(Data section begins)

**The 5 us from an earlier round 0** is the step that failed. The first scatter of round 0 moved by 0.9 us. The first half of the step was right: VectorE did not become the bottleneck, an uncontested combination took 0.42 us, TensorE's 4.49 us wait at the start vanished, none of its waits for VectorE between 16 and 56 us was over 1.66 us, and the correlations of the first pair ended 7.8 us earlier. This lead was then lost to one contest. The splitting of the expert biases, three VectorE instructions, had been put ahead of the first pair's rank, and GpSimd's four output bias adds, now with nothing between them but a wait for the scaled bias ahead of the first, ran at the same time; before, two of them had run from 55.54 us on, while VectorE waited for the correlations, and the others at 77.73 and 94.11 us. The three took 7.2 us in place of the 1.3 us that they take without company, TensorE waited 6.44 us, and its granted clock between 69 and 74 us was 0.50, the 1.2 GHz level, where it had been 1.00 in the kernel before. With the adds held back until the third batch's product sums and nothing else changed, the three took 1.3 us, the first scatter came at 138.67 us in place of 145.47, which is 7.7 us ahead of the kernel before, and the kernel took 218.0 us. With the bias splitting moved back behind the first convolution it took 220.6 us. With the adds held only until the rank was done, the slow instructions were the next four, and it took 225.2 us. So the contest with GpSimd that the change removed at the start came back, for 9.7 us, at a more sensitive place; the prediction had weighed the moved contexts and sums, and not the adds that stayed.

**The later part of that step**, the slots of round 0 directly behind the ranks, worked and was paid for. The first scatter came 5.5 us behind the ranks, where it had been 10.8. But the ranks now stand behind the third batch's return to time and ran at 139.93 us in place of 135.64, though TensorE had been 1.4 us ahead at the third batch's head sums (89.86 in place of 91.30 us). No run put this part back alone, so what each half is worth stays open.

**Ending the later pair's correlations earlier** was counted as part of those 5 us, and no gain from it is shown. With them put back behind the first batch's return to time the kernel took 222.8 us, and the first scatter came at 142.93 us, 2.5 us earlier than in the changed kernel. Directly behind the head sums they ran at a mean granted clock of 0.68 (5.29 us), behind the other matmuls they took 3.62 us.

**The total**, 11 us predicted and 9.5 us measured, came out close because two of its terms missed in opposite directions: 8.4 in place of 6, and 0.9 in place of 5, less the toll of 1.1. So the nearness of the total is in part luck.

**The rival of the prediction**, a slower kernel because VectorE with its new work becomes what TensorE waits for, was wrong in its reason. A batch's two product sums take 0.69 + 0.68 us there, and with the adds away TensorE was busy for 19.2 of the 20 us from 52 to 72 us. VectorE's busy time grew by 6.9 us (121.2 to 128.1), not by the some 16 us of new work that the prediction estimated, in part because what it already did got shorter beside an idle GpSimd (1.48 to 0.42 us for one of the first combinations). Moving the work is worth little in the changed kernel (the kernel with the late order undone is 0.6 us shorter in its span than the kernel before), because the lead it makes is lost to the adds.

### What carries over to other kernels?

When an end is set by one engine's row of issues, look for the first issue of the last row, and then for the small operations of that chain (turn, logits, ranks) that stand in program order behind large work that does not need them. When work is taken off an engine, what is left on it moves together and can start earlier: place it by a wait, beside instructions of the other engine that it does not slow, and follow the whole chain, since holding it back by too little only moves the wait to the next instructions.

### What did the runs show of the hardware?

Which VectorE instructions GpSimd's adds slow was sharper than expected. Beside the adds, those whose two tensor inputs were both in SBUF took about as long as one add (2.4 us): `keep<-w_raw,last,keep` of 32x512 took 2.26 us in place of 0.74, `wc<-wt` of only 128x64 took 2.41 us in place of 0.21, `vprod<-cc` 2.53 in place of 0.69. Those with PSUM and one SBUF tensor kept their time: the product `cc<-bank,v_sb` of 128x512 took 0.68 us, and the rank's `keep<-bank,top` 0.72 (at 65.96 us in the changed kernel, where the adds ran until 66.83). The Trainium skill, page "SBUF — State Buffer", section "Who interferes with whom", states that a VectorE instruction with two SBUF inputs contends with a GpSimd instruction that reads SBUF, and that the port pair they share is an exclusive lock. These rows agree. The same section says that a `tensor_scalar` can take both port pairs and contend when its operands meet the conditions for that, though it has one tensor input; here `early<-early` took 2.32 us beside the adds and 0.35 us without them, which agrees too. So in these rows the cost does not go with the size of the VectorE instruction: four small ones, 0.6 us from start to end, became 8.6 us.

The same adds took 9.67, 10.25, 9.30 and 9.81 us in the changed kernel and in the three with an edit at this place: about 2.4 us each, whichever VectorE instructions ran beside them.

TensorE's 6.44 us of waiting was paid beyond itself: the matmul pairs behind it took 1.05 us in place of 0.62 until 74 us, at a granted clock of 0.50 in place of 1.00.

(Data section ends)

Required work | The answer must contain every line of the material, unchanged.

Solution to this exercise |
**The 5 us from an earlier round 0** is the step that failed. The first scatter of round 0 moved by 0.9 us. The first half of the step was right: VectorE did not become the bottleneck, an uncontested combination took 0.42 us, TensorE's 4.49 us wait at the start vanished, none of its waits for VectorE between 16 and 56 us was over 1.66 us, and the correlations of the first pair ended 7.8 us earlier. This lead was then lost to one contest. The splitting of the expert biases, three VectorE instructions, had been put ahead of the first pair's rank, and GpSimd's four output bias adds, now with nothing between them but a wait for the scaled bias ahead of the first, ran at the same time; before, two of them had run from 55.54 us on, while VectorE waited for the correlations, and the others at 77.73 and 94.11 us. The three took 7.2 us in place of the 1.3 us that they take without company, TensorE waited 6.44 us, and its granted clock between 69 and 74 us was 0.50, the 1.2 GHz level, where it had been 1.00 in the kernel before. With the adds held back until the third batch's product sums and nothing else changed, the three took 1.3 us, the first scatter came at 138.67 us in place of 145.47, which is 7.7 us ahead of the kernel before, and the kernel took 218.0 us. With the bias splitting moved back behind the first convolution it took 220.6 us. With the adds held only until the rank was done, the slow instructions were the next four, and it took 225.2 us. So the contest with GpSimd that the change removed at the start came back, for 9.7 us, at a more sensitive place; the prediction had weighed the moved contexts and sums, and not the adds that stayed.

**The later part of that step**, the slots of round 0 directly behind the ranks, worked and was paid for. The first scatter came 5.5 us behind the ranks, where it had been 10.8. But the ranks now stand behind the third batch's return to time and ran at 139.93 us in place of 135.64, though TensorE had been 1.4 us ahead at the third batch's head sums (89.86 in place of 91.30 us). No run put this part back alone, so what each half is worth stays open.

**Ending the later pair's correlations earlier** was counted as part of those 5 us, and no gain from it is shown. With them put back behind the first batch's return to time the kernel took 222.8 us, and the first scatter came at 142.93 us, 2.5 us earlier than in the changed kernel. Directly behind the head sums they ran at a mean granted clock of 0.68 (5.29 us), behind the other matmuls they took 3.62 us.

**The total**, 11 us predicted and 9.5 us measured, came out close because two of its terms missed in opposite directions: 8.4 in place of 6, and 0.9 in place of 5, less the toll of 1.1. So the nearness of the total is in part luck.

**The rival of the prediction**, a slower kernel because VectorE with its new work becomes what TensorE waits for, was wrong in its reason. A batch's two product sums take 0.69 + 0.68 us there, and with the adds away TensorE was busy for 19.2 of the 20 us from 52 to 72 us. VectorE's busy time grew by 6.9 us (121.2 to 128.1), not by the some 16 us of new work that the prediction estimated, in part because what it already did got shorter beside an idle GpSimd (1.48 to 0.42 us for one of the first combinations). Moving the work is worth little in the changed kernel (the kernel with the late order undone is 0.6 us shorter in its span than the kernel before), because the lead it makes is lost to the adds.

### What carries over to other kernels?

When an end is set by one engine's row of issues, look for the first issue of the last row, and then for the small operations of that chain (turn, logits, ranks) that stand in program order behind large work that does not need them. When work is taken off an engine, what is left on it moves together and can start earlier: place it by a wait, beside instructions of the other engine that it does not slow, and follow the whole chain, since holding it back by too little only moves the wait to the next instructions.

### What did the runs show of the hardware?

Which VectorE instructions GpSimd's adds slow was sharper than expected. Beside the adds, those whose two tensor inputs were both in SBUF took about as long as one add (2.4 us): `keep<-w_raw,last,keep` of 32x512 took 2.26 us in place of 0.74, `wc<-wt` of only 128x64 took 2.41 us in place of 0.21, `vprod<-cc` 2.53 in place of 0.69. Those with PSUM and one SBUF tensor kept their time: the product `cc<-bank,v_sb` of 128x512 took 0.68 us, and the rank's `keep<-bank,top` 0.72 (at 65.96 us in the changed kernel, where the adds ran until 66.83). The Trainium skill, page "SBUF — State Buffer", section "Who interferes with whom", states that a VectorE instruction with two SBUF inputs contends with a GpSimd instruction that reads SBUF, and that the port pair they share is an exclusive lock. These rows agree. The same section says that a `tensor_scalar` can take both port pairs and contend when its operands meet the conditions for that, though it has one tensor input; here `early<-early` took 2.32 us beside the adds and 0.35 us without them, which agrees too. So in these rows the cost does not go with the size of the VectorE instruction: four small ones, 0.6 us from start to end, became 8.6 us.

The same adds took 9.67, 10.25, 9.30 and 9.81 us in the changed kernel and in the three with an edit at this place: about 2.4 us each, whichever VectorE instructions ran beside them.

TensorE's 6.44 us of waiting was paid beyond itself: the matmul pairs behind it took 1.05 us in place of 0.62 until 74 us, at a granted clock of 0.50 in place of 1.00.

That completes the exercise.